Whither the oil industry?

While the core agenda of the FGN is to diversify the economy away from oil, in the short term it depends upon the industry for the generation of wealth and taxes. The outlook has improved with the authorities’ more conciliatory approach in the Niger Delta. The incidence of sabotage has declined, but not ended, and the authorities will now see what they have to deliver in addition to the restoration of allowances to the said militants. Output less condensates is said officially to be back near 1.8 mbpd.

In July OPEC accepted a reported offer by the FGN to cap Nigerian production at 1.8 mbpd (excluding condensates) in line with its policy of restraint. This is consistent with the budget assumption of 2.3 mbpd in 2013, the balance consisting of condensates.

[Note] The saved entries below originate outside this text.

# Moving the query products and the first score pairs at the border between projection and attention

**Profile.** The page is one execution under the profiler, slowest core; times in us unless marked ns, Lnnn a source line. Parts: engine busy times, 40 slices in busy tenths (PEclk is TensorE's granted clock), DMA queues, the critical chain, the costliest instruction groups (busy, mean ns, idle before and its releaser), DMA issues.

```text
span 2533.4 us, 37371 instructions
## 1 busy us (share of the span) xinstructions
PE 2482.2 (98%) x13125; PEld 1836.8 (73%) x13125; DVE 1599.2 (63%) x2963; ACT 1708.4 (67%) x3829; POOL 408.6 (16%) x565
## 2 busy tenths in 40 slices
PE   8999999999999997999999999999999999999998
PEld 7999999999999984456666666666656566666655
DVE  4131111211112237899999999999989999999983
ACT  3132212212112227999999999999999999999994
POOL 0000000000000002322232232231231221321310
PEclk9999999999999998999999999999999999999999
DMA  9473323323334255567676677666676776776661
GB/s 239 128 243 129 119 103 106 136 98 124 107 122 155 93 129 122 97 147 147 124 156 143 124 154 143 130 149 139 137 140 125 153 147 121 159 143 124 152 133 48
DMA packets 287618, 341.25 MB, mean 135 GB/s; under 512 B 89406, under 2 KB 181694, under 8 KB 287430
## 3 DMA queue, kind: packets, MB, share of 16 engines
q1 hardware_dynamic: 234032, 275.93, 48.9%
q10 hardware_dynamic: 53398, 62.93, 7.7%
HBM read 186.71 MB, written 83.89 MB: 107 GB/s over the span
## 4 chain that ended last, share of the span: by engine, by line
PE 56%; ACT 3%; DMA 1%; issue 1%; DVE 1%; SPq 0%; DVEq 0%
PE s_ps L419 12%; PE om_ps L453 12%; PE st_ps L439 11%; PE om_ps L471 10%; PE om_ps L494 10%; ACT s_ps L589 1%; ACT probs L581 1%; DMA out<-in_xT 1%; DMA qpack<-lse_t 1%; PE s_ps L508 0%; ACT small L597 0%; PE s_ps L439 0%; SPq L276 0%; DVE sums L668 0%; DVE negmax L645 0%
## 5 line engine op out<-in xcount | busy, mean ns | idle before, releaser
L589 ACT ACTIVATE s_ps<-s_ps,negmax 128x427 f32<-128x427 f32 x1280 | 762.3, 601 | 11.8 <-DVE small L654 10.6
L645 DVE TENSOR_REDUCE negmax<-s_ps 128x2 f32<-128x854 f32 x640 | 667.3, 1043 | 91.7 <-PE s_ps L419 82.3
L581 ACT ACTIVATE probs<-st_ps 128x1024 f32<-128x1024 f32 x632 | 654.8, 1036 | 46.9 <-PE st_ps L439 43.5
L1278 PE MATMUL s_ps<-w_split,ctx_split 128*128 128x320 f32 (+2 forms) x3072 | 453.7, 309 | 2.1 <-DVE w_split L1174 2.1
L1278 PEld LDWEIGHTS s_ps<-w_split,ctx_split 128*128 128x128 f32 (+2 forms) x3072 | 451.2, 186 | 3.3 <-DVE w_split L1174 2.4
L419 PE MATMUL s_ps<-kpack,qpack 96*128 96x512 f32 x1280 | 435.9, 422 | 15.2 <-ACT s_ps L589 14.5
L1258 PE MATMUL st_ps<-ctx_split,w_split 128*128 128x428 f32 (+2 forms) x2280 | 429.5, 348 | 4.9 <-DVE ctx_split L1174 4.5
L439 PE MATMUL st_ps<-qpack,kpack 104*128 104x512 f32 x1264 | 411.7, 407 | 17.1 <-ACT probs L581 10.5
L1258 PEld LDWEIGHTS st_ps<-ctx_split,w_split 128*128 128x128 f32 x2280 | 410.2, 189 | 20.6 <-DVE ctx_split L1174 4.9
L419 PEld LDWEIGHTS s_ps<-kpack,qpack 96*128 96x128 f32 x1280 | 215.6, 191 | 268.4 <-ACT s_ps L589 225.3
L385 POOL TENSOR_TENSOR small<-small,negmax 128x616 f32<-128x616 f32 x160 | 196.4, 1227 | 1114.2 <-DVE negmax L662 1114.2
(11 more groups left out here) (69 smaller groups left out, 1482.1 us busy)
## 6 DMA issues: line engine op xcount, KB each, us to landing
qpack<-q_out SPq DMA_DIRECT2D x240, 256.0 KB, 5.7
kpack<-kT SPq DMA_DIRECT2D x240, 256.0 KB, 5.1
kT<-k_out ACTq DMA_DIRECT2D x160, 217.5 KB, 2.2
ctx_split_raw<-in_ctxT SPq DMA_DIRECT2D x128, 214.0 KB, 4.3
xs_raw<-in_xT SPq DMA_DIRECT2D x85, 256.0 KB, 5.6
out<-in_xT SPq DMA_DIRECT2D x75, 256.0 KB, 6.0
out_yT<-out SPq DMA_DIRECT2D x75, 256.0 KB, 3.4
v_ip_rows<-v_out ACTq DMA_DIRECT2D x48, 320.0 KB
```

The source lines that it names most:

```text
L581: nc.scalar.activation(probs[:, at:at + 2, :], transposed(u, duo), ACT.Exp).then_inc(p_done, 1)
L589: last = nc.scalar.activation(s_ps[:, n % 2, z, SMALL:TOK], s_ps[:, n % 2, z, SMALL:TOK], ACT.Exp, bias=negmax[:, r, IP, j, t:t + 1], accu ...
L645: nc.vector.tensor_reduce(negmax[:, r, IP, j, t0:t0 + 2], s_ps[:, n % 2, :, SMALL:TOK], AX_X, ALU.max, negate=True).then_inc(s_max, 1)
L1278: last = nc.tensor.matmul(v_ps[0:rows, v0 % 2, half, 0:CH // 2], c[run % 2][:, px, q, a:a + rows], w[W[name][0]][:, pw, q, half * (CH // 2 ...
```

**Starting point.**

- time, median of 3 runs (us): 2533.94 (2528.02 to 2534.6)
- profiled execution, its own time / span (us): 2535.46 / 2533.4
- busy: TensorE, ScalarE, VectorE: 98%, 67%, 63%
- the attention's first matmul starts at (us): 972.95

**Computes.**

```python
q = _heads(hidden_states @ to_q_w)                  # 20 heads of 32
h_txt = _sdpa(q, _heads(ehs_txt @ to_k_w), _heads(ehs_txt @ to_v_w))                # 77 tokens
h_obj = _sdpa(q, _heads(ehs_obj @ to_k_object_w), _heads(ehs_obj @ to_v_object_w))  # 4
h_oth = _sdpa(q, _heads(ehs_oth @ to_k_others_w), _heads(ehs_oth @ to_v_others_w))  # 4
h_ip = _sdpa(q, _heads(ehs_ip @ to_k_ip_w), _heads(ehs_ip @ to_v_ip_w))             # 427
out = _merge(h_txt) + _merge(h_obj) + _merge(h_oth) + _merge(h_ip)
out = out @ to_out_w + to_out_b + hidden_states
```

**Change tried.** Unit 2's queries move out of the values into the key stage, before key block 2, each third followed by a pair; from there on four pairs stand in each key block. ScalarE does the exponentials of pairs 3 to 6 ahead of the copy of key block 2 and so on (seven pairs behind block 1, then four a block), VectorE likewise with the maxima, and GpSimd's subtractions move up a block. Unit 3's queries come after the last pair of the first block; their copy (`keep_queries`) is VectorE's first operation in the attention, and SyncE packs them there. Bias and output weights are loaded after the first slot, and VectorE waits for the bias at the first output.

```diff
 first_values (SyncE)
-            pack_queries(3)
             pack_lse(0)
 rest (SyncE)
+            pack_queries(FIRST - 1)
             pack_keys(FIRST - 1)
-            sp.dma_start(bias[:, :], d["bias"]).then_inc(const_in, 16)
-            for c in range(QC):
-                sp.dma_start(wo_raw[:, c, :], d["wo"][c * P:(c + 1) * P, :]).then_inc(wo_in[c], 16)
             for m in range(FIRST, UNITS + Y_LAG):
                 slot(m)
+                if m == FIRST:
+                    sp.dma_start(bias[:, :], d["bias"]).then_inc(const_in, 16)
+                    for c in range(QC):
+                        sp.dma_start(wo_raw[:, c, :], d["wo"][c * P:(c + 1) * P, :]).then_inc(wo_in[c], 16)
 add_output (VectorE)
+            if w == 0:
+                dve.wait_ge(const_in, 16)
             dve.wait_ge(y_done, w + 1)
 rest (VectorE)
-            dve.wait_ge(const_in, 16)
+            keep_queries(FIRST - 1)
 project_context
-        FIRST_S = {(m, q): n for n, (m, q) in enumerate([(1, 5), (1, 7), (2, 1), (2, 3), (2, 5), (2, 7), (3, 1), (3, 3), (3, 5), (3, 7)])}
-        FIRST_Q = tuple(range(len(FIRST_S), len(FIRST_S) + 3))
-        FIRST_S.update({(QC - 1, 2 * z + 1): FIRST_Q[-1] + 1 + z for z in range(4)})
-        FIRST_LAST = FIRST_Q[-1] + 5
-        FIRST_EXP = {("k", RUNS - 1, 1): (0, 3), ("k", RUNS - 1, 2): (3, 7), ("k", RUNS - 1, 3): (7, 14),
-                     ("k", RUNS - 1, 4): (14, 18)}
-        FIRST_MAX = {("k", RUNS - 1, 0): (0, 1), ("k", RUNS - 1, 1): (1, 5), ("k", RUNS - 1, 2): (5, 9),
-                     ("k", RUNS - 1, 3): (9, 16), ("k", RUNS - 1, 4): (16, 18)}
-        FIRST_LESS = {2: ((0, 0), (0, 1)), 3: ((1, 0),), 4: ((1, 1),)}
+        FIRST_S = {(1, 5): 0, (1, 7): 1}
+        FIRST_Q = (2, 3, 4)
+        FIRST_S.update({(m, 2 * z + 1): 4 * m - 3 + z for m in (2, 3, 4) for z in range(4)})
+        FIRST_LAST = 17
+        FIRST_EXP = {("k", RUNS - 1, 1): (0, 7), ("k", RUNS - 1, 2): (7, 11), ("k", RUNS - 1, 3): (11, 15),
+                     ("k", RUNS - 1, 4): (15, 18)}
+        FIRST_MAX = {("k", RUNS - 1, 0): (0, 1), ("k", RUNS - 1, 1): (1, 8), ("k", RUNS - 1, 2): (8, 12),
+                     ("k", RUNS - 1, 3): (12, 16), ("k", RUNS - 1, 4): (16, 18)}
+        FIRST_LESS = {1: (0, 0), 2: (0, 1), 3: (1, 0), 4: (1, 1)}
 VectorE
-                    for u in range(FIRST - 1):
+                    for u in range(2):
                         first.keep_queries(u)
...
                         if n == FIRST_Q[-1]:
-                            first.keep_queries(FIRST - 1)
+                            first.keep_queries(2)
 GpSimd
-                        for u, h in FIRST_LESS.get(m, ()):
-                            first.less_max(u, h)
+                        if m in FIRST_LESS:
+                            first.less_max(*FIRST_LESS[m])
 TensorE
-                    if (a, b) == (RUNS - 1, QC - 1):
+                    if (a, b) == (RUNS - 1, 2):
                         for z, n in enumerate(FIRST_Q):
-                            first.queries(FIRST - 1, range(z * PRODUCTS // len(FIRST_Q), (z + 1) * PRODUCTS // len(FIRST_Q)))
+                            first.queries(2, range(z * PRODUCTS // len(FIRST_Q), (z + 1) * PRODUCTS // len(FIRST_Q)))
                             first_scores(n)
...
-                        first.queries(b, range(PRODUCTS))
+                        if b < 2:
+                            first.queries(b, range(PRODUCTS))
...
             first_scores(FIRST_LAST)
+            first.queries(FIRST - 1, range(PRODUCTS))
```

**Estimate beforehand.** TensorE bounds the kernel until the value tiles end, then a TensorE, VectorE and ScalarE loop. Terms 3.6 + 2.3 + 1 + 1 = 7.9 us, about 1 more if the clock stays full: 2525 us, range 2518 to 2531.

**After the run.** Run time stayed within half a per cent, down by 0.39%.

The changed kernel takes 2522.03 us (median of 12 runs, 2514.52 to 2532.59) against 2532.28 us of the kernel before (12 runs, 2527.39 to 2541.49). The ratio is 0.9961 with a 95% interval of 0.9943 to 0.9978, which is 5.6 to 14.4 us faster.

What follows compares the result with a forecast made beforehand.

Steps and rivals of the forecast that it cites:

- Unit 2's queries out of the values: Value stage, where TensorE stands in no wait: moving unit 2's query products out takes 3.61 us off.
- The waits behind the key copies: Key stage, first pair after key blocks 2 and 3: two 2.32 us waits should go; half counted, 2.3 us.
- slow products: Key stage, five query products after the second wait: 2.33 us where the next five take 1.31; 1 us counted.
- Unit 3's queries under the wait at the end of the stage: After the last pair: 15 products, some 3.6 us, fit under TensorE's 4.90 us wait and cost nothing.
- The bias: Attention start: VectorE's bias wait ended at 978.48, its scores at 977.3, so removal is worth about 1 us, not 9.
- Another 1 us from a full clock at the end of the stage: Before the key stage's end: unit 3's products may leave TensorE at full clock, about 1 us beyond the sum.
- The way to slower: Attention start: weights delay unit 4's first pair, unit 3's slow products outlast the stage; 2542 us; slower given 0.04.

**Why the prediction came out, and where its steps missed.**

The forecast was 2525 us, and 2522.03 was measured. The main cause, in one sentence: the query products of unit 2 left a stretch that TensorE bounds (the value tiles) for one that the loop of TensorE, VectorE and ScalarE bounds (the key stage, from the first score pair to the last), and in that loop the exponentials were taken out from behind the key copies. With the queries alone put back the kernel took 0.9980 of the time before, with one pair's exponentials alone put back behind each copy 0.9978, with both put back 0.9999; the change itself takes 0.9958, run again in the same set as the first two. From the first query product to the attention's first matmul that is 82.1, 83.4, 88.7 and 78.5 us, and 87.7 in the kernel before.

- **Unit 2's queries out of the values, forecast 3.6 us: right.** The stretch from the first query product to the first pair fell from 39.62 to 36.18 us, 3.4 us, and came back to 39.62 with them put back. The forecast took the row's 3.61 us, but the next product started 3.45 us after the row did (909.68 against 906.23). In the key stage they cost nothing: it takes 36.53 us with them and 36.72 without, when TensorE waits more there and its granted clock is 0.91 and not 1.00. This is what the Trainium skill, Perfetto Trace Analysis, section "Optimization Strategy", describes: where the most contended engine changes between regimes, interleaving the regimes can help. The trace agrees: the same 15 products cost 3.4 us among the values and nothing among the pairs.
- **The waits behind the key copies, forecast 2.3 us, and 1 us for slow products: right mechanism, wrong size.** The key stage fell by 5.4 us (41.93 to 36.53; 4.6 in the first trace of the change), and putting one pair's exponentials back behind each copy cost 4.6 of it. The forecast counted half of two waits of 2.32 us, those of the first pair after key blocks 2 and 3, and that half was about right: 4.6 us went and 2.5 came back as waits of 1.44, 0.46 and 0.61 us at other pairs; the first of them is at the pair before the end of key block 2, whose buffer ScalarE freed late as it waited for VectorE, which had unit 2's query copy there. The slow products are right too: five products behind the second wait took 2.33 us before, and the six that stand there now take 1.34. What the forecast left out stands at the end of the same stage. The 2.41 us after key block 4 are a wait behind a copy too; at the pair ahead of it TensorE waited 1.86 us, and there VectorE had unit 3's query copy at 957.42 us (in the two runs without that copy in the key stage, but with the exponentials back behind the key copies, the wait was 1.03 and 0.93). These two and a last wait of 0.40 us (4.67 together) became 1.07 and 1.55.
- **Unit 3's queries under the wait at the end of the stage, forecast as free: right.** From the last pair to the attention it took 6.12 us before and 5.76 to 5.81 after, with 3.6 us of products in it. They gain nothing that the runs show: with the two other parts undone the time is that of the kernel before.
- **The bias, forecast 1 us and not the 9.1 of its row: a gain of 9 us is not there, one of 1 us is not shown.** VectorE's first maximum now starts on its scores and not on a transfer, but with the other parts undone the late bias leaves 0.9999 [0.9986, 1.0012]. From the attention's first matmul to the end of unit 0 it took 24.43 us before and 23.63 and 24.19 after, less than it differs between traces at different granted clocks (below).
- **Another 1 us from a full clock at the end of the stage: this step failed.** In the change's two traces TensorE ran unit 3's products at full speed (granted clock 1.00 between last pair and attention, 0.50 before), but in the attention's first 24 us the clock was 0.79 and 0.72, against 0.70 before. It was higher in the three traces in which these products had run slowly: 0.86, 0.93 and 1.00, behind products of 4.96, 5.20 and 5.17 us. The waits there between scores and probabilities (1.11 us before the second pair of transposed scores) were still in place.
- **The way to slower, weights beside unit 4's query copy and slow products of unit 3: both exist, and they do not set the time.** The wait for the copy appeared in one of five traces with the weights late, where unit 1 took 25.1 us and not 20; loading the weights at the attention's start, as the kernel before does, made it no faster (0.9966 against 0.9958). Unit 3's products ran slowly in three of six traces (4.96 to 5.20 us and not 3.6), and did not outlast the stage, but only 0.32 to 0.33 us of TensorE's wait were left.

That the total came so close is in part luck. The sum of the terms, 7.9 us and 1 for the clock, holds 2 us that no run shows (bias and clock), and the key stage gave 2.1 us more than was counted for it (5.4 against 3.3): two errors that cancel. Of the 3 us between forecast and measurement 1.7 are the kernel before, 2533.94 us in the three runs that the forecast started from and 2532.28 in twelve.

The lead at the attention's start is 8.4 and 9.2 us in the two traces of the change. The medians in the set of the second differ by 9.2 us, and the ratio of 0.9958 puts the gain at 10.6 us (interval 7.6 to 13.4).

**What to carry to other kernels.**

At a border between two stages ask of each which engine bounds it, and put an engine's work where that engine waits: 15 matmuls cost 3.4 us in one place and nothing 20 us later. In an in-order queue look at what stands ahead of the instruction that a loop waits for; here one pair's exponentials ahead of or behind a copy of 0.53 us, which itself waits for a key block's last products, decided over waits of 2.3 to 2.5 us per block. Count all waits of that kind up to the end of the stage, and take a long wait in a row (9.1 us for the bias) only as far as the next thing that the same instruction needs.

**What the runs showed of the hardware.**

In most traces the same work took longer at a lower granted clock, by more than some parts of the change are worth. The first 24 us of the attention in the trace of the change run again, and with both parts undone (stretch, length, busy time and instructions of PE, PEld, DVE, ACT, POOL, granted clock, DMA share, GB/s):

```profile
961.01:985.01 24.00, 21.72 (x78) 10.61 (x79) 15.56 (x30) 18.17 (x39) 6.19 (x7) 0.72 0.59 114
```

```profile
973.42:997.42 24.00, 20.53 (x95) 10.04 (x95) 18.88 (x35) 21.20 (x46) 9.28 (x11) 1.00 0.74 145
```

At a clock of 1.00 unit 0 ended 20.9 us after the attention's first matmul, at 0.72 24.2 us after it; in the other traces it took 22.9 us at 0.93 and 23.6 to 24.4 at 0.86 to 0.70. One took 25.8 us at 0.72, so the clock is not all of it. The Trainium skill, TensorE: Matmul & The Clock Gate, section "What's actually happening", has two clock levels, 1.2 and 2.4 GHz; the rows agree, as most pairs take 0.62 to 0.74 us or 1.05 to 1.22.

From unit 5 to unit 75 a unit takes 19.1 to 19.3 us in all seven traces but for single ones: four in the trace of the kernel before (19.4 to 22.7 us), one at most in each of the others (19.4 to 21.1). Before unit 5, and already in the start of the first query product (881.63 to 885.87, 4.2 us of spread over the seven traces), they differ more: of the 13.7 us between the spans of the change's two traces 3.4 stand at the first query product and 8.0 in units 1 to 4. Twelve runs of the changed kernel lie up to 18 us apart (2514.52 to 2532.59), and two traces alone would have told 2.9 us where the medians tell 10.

There are some output gains to report. Last week Shell announced the start of gas production from the second phase of its Gbaran-Ubie project in the delta, expected to deliver a peak of 190,000 b/d oil equivalent in 2019. Next year should bring the beginning of production from Total’s offshore Egina field with 200,000 b/d crude. We should add ExxonMobil’s discovery in its Owowo field and the talk of an addition of one billion barrels to crude reserves.

Greater investment should come from the much-awaited passage of the industry bill. The Senate has passed the Petroleum Industry Governance Bill, which is part of a larger overhaul.

While we await action from the House of Representatives, we note that the FGN has released a draft national petroleum fiscal policy. We understand from the local media that the petroleum profits tax will be dropped, and operators would be liable under the draft to a Nigerian hydrocarbons tax and the companies’ income tax. This would make a combined ceiling of 70%, compared with the previous 85%, in addition to a levy on capital gains.

In his two years as minister of state for petroleum, Ibe Kachikwu has been active: the NNPC’s costs have been reduced by an estimated 30%, the FGN’s fuel subsidy costs have been slashed, the supply of products has dramatically improved, an overhaul of the joint ventures is underway, and the corporation is in the habit of sharing information.

Finally we have to mention crude prices. US oil inventories have fallen for eight successive weeks and the approval of conventional projects such Kaikias in the Gulf of Mexico on brownfield sites is picking up. More telling perhaps and supportive of the FGN’s price conservatism are reports that shale producers are hedging WTI contracts for 2018 at around the US$50/b mark.